80s fashion is the life coach you didn't know you needed
Be kind to your big bottom and other lessons in self-care
“You seem much wiser than your years.” Thanks—it was the trauma, is my rehearsed response to those surprised at my alleged maturity. My body is 30, and my soul, that of a grumpy 87-year-old man who lives in his high-waisted trousers and chai-stained ganji. But my style is roughly four decades old. 80s fashion — the decade of Joan Collins’ shoulder pads, Jane Fonda’s legendary lycra-neon-looks and Madonna’s risqué take on lace. Of Rekha’s OTT headgear and make-up in Khoon Bhari Maang, Sridevi’s sultry chiffon saris, and ultra-forgiving mom-jeans (I’m convinced low-waisted jeans are a personal assault on big-bottomed girls, like me). Despite once being voted the worst decade in sartorial history, 80s fashion, is the gift that never stops giving.

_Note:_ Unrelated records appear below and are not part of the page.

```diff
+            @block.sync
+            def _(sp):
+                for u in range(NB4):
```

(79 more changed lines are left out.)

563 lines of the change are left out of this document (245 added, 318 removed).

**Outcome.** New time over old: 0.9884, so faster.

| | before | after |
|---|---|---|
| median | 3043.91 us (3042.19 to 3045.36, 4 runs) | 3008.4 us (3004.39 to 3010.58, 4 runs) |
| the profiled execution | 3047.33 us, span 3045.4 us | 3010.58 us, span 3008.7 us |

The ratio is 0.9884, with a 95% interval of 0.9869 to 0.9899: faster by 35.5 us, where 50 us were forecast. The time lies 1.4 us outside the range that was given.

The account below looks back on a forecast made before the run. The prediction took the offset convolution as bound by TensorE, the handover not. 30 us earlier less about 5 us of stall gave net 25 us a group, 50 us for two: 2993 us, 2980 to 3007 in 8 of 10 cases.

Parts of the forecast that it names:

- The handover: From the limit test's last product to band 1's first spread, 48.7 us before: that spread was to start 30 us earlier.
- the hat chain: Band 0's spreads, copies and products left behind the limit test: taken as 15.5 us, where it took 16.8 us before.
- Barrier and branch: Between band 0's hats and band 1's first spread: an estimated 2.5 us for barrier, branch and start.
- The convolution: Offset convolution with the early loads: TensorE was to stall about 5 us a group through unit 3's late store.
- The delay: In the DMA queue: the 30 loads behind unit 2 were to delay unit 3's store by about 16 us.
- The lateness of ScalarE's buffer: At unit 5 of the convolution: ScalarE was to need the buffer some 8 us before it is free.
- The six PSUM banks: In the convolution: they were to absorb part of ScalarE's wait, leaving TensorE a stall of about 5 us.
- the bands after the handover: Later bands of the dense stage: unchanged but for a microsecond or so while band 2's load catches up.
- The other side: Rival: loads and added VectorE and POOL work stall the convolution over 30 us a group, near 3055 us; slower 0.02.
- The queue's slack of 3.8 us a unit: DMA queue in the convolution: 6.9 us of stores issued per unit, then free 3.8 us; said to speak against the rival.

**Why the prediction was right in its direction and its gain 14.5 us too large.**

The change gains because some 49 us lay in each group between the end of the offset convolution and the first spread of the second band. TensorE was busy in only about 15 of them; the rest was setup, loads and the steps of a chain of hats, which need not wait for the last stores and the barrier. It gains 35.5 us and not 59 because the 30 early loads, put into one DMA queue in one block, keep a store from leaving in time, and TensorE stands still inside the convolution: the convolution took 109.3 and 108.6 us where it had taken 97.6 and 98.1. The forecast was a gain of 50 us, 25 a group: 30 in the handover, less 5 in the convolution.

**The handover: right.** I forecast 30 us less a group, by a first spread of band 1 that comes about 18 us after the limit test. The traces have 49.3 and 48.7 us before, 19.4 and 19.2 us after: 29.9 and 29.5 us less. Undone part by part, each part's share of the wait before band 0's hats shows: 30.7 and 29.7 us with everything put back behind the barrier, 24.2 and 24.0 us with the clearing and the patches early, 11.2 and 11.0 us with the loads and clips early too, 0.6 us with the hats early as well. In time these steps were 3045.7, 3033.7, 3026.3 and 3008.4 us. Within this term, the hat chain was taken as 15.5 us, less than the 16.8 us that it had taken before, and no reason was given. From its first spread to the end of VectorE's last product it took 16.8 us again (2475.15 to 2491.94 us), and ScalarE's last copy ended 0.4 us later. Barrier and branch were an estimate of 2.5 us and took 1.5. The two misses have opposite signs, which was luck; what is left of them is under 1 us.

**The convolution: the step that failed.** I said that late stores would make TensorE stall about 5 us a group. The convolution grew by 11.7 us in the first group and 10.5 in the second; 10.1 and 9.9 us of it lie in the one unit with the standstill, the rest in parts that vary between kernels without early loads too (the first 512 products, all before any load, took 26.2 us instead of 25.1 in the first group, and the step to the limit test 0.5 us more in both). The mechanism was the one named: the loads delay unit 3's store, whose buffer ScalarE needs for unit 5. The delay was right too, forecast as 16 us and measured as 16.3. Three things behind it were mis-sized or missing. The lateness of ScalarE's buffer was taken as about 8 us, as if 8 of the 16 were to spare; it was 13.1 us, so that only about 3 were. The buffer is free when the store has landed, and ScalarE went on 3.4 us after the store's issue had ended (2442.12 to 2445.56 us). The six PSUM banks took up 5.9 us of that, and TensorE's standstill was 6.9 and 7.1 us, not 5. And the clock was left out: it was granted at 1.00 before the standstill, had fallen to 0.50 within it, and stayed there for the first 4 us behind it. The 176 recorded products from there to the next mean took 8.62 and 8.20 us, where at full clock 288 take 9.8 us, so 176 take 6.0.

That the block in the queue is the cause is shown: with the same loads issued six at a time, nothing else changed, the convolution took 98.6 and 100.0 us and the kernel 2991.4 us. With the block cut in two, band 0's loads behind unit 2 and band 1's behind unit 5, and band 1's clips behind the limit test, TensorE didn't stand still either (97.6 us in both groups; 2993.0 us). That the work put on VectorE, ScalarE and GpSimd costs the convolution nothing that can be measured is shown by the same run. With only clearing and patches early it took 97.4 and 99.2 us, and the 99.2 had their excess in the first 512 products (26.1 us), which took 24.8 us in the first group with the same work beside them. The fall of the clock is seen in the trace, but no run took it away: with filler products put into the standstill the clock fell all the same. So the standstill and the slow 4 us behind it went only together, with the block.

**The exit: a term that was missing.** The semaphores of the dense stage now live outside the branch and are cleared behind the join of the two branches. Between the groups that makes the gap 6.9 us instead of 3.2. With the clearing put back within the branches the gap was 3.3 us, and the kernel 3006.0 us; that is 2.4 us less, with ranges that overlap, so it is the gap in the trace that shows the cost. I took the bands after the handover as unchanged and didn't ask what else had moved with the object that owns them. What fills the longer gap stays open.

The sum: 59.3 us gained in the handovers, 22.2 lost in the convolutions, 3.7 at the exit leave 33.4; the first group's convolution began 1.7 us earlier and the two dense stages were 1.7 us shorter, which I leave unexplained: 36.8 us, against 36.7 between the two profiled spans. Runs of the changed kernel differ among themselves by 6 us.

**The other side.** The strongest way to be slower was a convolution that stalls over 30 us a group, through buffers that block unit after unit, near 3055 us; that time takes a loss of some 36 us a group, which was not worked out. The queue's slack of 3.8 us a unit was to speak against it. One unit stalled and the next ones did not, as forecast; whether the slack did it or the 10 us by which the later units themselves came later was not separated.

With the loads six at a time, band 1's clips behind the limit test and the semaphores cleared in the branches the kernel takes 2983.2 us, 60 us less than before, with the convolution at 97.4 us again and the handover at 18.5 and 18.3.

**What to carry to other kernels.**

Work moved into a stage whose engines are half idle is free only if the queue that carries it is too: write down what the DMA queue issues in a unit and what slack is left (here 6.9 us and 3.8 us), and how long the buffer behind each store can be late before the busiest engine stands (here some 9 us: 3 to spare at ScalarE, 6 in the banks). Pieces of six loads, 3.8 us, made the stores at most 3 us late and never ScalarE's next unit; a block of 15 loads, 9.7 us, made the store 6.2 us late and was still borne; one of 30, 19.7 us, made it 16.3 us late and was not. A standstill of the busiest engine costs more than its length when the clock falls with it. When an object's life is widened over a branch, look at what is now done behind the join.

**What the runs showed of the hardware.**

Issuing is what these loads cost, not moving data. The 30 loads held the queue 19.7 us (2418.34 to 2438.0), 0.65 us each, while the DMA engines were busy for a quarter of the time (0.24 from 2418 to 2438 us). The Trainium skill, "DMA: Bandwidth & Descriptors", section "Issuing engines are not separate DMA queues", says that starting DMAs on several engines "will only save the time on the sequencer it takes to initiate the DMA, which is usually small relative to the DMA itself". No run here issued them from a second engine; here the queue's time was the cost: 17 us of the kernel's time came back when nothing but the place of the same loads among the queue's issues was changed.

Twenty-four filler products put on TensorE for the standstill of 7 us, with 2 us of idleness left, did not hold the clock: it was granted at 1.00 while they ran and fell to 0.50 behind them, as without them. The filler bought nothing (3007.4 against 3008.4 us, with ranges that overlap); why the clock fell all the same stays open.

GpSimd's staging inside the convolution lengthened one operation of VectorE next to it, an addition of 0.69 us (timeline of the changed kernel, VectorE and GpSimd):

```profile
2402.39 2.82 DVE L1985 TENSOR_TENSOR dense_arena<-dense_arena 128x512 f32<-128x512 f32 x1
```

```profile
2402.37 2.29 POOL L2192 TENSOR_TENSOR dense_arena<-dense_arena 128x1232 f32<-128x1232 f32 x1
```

The ladies of Netflix’s Glow in their neon bodysuits, leg warmers and lamé dresses may look risky and downright odd. But since that describes my aesthetic (and my taste in men), the return of 80s fashion offers endless joy. The age of excess assimilated many subcultures including heavy metal, punk and new romantic, birthing many styles: power dressing, aerobic-inspired and OTT-glam. The eighties asked you to live your truth out loud, just like the mantra of our times.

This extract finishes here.